*WORK TASK*. The lines to extract run from the first line of the entries through the line that contains "- PE: the row-max"; reproduce exactly those lines and no others.
*** Block opens ***
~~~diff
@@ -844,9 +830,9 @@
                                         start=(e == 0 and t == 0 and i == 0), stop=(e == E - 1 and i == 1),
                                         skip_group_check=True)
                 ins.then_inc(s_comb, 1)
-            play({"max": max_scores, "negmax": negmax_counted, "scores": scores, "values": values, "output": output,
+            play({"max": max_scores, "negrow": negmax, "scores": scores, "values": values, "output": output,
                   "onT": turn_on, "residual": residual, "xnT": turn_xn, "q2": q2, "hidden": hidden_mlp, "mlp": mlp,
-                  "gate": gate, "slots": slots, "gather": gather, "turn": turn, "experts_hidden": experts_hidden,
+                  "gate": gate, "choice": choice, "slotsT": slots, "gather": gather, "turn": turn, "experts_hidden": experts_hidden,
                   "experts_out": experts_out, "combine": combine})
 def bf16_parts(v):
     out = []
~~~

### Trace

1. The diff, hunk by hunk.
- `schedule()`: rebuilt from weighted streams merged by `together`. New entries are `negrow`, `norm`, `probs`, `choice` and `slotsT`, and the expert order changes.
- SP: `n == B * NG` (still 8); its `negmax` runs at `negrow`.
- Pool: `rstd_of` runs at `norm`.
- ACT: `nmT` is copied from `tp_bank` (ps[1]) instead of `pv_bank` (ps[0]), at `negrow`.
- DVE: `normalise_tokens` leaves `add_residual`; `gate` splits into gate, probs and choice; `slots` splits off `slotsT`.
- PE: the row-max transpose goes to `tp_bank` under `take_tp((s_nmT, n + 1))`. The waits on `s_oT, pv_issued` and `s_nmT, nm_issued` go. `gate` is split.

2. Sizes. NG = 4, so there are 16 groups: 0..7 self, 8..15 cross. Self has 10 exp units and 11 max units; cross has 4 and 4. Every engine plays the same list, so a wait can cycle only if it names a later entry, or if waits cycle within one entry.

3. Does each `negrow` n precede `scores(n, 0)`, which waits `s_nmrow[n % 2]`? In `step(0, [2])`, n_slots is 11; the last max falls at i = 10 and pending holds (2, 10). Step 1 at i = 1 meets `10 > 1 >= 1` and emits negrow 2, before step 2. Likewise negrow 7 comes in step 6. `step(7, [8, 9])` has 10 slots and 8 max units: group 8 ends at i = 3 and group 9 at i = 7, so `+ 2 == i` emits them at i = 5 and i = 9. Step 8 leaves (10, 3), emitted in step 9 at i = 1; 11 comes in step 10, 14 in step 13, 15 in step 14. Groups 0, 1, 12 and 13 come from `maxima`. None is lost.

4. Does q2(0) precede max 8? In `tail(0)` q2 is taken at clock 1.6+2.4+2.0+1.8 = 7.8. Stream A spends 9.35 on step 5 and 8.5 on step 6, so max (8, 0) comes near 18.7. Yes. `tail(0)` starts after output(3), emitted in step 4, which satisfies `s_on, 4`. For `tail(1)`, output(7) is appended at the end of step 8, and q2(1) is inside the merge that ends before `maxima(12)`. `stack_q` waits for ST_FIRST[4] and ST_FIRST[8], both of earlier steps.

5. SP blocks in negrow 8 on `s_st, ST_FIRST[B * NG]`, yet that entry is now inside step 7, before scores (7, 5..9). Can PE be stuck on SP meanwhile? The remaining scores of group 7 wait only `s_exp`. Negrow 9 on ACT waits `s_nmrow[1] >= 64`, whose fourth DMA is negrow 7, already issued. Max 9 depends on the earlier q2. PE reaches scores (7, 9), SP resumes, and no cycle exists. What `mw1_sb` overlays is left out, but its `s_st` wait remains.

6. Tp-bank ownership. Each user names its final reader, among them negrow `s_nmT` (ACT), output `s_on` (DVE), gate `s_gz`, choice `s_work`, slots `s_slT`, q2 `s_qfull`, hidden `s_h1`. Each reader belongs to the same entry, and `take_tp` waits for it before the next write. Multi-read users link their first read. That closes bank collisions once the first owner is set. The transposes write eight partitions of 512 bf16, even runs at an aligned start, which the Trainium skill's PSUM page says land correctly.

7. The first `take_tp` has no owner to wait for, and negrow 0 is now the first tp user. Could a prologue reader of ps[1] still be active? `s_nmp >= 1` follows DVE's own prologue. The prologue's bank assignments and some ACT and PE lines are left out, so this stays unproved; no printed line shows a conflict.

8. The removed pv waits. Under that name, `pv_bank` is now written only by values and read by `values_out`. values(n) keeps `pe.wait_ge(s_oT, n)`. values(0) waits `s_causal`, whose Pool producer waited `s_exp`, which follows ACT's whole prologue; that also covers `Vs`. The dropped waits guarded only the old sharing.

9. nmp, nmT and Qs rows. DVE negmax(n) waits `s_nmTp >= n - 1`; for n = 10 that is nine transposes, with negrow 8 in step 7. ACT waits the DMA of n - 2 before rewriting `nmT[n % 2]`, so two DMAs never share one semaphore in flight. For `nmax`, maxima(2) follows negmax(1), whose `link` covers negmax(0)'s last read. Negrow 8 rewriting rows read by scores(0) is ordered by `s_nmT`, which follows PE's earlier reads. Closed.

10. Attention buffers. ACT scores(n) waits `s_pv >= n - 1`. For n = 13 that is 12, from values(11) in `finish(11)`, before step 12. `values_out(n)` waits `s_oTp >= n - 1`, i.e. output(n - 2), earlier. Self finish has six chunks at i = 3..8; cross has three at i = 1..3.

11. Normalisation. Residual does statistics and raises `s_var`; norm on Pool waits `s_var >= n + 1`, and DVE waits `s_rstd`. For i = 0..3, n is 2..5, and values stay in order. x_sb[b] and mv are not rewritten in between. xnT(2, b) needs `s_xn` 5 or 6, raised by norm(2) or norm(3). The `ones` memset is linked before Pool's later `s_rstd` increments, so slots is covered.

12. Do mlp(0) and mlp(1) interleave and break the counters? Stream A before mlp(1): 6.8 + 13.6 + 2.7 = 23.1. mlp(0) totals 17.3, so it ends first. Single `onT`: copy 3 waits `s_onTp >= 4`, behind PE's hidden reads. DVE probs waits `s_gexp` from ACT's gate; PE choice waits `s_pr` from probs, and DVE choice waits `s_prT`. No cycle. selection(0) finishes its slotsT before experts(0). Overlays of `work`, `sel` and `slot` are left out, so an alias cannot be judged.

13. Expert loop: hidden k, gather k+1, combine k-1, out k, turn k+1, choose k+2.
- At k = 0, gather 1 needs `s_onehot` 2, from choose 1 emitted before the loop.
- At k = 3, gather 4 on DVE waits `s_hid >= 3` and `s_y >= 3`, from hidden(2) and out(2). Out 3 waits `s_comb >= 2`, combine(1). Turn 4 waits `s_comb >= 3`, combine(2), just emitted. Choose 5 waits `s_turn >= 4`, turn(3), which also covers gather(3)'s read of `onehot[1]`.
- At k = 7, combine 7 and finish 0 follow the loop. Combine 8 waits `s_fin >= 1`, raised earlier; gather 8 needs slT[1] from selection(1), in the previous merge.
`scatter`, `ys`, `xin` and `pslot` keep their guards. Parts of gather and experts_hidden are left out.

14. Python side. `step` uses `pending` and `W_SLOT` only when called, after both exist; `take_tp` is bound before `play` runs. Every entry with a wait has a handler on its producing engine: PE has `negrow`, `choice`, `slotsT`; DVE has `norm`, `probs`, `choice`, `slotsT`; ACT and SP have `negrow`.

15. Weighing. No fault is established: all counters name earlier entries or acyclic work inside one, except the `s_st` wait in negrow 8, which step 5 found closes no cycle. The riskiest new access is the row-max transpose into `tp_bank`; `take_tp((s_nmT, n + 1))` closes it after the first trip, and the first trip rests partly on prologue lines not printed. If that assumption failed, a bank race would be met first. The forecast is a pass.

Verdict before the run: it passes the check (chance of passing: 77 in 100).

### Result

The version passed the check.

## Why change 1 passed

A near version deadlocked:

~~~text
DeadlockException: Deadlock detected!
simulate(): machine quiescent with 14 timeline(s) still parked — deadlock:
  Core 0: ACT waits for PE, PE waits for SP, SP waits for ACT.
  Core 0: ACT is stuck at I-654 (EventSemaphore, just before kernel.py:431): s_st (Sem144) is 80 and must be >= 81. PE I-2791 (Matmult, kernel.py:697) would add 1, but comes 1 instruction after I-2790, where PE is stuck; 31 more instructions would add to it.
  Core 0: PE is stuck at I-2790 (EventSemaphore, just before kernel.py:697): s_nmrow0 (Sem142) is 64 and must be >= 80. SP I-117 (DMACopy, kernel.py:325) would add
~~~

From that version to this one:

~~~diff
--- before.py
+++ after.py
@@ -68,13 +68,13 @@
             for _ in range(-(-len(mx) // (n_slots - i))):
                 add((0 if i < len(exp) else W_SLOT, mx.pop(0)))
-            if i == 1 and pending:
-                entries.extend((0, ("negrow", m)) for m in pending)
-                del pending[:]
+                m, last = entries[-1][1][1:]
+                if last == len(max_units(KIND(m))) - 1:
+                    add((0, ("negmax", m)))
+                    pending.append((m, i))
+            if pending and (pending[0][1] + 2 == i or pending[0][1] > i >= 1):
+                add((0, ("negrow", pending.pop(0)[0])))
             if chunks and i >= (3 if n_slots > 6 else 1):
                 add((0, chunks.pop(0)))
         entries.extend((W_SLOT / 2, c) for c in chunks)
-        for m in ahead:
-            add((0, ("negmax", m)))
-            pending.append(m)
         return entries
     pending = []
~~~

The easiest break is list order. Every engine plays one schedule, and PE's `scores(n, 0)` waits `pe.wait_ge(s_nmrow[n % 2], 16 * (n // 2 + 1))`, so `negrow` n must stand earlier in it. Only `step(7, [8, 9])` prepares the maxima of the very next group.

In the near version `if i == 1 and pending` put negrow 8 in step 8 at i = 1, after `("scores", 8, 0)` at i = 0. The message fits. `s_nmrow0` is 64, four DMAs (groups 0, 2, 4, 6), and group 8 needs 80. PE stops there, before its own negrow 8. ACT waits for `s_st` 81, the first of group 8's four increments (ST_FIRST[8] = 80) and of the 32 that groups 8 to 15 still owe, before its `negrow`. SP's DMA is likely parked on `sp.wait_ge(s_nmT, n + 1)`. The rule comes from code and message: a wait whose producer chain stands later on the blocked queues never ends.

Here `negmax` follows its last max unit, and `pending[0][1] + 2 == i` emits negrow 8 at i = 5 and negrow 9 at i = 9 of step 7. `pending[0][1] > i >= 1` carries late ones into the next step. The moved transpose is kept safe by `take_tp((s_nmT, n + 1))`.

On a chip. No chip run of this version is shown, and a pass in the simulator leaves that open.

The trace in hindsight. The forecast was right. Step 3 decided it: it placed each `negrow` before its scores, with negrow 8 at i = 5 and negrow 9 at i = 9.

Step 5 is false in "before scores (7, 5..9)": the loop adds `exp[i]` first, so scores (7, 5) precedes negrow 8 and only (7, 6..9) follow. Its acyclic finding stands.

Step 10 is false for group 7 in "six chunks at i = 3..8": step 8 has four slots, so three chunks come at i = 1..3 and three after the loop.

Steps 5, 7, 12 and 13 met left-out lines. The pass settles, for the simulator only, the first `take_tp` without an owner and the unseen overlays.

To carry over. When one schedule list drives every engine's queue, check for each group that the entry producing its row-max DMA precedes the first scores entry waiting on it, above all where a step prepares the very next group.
*** Block closes ***
*YOUR RESPONSE*.
~~~diff
@@ -844,9 +830,9 @@
                                         start=(e == 0 and t == 0 and i == 0), stop=(e == E - 1 and i == 1),
                                         skip_group_check=True)
                 ins.then_inc(s_comb, 1)
-            play({"max": max_scores, "negmax": negmax_counted, "scores": scores, "values": values, "output": output,
+            play({"max": max_scores, "negrow": negmax, "scores": scores, "values": values, "output": output,
                   "onT": turn_on, "residual": residual, "xnT": turn_xn, "q2": q2, "hidden": hidden_mlp, "mlp": mlp,
-                  "gate": gate, "slots": slots, "gather": gather, "turn": turn, "experts_hidden": experts_hidden,
+                  "gate": gate, "choice": choice, "slotsT": slots, "gather": gather, "turn": turn, "experts_hidden": experts_hidden,
                   "experts_out": experts_out, "combine": combine})
 def bf16_parts(v):
     out = []
~~~

### Trace

1. The diff, hunk by hunk.
- `schedule()`: rebuilt from weighted streams merged by `together`. New entries are `negrow`, `norm`, `probs`, `choice` and `slotsT`, and the expert order changes.
- SP: `n == B * NG` (still 8); its `negmax` runs at `negrow`.
- Pool: `rstd_of` runs at `norm`.
- ACT: `nmT` is copied from `tp_bank` (ps[1]) instead of `pv_bank` (ps[0]), at `negrow`.
- DVE: `normalise_tokens` leaves `add_residual`; `gate` splits into gate, probs and choice; `slots` splits off `slotsT`.
- PE: the row-max transpose goes to `tp_bank` under `take_tp((s_nmT, n + 1))`. The waits on `s_oT, pv_issued` and `s_nmT, nm_issued` go. `gate` is split.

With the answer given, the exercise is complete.